== Information given ==

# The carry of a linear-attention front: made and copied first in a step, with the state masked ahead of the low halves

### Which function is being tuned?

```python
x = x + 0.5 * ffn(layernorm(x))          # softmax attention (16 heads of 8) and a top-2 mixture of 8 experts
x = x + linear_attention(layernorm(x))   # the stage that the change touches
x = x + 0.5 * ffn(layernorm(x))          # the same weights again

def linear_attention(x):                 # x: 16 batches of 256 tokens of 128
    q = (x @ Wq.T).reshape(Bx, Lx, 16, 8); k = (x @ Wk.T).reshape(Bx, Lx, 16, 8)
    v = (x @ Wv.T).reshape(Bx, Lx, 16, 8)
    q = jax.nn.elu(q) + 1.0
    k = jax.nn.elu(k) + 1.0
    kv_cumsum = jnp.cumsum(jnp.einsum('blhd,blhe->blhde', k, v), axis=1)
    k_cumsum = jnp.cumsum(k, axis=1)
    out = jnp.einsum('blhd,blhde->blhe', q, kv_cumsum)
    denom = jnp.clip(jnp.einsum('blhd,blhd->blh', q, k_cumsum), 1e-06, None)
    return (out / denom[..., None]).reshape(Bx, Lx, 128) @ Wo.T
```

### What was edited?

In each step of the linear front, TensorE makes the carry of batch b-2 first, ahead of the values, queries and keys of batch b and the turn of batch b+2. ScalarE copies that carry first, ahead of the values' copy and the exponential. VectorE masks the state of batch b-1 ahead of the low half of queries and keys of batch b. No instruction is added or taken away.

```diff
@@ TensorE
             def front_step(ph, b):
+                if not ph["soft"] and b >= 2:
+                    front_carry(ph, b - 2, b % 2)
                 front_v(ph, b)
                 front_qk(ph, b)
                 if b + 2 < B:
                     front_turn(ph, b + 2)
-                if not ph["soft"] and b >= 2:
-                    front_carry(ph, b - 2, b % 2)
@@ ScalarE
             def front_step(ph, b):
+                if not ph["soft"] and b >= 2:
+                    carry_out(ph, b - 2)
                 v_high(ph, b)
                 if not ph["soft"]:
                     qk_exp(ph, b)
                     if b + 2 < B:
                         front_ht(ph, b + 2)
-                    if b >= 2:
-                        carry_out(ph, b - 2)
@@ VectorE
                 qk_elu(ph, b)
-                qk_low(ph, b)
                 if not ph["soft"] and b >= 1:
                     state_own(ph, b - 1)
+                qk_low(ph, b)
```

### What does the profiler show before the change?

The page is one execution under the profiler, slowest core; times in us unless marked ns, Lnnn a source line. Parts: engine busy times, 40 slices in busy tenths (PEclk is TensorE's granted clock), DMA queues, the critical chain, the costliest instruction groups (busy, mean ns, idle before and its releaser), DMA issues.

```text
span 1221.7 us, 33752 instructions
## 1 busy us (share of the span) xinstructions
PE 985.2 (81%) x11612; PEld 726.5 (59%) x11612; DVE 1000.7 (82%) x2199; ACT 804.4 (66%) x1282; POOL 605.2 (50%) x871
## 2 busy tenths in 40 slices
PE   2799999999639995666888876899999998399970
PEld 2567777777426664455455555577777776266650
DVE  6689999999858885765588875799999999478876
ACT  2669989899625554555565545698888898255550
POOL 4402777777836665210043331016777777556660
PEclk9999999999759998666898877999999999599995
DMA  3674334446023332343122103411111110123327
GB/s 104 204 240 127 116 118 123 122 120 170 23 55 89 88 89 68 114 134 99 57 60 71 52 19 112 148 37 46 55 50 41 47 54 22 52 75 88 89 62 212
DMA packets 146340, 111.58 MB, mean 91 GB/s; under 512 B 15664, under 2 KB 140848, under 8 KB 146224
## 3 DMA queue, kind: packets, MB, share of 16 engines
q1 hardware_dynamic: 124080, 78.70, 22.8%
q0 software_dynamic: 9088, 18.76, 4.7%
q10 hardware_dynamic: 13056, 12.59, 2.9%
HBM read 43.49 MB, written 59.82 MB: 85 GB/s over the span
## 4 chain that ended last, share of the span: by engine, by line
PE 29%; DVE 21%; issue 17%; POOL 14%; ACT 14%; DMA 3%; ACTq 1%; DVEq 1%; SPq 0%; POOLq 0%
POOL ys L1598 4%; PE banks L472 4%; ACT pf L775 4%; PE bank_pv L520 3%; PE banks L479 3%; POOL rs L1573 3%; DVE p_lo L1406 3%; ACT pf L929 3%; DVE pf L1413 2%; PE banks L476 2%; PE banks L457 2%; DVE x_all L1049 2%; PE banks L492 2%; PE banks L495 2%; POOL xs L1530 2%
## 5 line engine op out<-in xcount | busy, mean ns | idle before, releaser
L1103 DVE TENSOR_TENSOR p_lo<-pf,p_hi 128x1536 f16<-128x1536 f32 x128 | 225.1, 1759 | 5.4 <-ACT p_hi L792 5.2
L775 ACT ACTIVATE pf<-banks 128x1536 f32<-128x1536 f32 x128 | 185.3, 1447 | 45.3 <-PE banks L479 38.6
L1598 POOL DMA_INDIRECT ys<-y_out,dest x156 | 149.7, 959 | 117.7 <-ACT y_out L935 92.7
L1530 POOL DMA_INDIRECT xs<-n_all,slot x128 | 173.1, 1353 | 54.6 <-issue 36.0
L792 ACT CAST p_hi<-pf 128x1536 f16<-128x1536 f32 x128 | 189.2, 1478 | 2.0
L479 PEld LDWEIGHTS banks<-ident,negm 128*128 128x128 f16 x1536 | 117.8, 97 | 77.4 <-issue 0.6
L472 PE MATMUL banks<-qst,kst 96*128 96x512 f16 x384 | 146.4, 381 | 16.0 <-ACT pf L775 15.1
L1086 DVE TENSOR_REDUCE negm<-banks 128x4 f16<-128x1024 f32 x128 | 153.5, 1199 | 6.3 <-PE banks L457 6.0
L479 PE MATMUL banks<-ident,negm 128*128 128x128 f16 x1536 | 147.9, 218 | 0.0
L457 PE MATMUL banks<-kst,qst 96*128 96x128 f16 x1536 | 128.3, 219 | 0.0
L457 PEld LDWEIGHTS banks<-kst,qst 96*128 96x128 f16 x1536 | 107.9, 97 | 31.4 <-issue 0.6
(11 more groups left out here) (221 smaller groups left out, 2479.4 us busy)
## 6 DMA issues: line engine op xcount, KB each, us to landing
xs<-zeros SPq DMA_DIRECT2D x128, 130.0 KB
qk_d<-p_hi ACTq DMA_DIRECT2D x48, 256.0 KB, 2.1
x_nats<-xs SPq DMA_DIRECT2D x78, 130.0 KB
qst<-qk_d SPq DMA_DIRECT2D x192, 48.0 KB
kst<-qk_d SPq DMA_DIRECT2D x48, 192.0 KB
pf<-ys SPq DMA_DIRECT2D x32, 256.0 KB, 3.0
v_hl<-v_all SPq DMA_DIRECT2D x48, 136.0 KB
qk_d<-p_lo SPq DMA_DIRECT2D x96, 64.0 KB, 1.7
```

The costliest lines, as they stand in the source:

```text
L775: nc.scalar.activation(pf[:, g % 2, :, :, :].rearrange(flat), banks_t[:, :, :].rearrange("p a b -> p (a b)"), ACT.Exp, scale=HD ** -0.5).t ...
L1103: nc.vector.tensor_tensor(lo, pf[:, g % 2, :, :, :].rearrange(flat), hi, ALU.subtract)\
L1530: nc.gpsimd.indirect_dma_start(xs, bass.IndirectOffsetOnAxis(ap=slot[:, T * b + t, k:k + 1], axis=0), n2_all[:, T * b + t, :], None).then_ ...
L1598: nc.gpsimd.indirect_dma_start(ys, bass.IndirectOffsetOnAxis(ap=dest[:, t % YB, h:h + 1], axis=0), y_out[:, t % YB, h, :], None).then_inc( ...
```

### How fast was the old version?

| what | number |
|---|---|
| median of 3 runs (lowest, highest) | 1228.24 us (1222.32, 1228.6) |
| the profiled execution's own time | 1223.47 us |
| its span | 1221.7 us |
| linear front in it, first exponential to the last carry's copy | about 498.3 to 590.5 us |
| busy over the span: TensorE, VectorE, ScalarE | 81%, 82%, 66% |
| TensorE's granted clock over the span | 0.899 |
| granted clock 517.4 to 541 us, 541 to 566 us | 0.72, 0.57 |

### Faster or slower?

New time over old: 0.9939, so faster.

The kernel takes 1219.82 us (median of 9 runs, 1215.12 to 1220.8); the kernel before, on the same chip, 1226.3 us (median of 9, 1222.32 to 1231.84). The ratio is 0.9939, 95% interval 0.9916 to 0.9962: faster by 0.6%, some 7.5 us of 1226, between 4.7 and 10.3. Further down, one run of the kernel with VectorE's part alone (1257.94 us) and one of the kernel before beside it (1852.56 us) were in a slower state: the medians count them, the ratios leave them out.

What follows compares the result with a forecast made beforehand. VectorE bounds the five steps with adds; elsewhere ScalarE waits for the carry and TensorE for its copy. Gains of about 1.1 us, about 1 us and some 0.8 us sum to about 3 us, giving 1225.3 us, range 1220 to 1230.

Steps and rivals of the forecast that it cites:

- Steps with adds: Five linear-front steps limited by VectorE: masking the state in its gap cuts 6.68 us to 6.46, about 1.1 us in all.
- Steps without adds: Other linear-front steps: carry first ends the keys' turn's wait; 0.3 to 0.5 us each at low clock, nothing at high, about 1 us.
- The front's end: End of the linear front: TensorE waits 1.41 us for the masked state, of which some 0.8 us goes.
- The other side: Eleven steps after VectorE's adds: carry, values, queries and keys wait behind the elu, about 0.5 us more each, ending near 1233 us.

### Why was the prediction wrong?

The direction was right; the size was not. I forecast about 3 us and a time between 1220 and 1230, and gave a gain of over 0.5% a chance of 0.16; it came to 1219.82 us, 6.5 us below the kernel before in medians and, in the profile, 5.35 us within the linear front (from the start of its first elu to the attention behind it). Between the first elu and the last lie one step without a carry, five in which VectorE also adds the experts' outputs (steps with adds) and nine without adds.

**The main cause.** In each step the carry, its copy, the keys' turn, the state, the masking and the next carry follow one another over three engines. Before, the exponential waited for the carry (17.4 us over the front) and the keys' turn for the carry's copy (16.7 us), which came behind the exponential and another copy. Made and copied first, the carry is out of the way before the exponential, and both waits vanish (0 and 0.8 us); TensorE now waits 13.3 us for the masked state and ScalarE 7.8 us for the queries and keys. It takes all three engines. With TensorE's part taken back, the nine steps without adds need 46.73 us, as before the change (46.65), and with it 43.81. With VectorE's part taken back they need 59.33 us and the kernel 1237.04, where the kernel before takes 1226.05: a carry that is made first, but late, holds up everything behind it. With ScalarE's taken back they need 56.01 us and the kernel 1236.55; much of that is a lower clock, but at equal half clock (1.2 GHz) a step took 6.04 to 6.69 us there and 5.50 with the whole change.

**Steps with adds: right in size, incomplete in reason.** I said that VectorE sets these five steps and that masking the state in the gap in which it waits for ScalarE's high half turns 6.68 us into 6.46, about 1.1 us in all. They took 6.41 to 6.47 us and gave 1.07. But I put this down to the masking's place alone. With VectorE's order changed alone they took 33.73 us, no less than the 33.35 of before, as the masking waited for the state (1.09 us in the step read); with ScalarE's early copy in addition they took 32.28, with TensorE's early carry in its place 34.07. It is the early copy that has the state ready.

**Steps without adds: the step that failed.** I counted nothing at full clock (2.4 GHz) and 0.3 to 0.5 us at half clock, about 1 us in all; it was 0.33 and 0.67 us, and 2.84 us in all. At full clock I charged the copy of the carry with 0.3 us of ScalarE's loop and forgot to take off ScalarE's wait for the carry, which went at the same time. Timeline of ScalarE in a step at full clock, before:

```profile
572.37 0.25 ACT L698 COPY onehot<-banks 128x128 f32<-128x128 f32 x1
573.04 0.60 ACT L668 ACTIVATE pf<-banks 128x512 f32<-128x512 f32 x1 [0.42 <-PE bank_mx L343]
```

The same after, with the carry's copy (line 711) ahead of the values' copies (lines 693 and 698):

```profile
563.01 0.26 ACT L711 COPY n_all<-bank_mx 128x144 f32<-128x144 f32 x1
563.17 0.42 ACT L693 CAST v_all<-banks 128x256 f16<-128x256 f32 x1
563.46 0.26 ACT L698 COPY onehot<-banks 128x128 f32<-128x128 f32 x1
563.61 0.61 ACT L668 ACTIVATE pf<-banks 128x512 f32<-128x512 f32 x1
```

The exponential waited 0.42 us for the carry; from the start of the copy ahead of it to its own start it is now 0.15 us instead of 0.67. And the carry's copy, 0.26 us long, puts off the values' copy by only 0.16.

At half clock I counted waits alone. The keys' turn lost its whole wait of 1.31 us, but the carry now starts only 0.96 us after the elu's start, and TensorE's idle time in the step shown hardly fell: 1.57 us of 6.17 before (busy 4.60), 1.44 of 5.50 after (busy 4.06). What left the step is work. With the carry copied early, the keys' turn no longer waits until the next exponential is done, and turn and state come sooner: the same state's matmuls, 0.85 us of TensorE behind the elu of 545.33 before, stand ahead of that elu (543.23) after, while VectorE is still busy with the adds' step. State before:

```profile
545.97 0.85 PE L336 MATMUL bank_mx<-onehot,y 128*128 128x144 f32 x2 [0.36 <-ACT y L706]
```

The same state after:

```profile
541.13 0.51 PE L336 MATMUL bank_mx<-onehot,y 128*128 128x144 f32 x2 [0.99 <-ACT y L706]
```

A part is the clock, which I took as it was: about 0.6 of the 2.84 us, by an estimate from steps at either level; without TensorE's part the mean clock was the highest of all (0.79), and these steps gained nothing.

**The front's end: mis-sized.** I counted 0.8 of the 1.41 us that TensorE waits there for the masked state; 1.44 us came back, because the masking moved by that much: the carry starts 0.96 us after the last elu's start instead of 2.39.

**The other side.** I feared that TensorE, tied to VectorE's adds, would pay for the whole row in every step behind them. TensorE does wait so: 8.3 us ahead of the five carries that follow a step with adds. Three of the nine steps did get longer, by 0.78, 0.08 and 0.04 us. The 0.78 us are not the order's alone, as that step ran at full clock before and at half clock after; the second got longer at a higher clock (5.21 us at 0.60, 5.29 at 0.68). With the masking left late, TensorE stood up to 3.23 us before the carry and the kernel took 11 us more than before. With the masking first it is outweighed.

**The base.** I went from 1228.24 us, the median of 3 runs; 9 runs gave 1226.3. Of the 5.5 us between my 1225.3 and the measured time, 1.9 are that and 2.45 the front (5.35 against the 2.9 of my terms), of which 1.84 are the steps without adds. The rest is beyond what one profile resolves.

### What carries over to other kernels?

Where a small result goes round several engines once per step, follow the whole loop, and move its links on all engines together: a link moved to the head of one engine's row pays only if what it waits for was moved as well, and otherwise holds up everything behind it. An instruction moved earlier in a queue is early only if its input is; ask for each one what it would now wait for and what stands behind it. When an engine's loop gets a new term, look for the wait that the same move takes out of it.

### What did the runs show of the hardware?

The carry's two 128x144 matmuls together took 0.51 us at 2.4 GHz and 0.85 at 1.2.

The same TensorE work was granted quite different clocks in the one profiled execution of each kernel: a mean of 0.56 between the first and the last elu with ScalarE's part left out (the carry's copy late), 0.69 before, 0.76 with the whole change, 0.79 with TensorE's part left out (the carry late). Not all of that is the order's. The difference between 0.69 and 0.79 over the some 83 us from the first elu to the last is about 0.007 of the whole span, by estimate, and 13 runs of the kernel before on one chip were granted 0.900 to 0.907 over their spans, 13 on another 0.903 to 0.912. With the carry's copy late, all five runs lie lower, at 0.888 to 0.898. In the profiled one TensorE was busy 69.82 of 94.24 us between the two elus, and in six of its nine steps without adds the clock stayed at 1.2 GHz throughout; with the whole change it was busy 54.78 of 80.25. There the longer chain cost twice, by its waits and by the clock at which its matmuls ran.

===

Aim of the task → Filter the entries down to the lines containing "dest". Copy each of those lines.

Task solution →
L1598 POOL DMA_INDIRECT ys<-y_out,dest x156 | 149.7, 959 | 117.7 <-ACT y_out L935 92.7
L1598: nc.gpsimd.indirect_dma_start(ys, bass.IndirectOffsetOnAxis(ap=dest[:, t % YB, h:h + 1], axis=0), y_out[:, t % YB, h, :], None).then_inc( ...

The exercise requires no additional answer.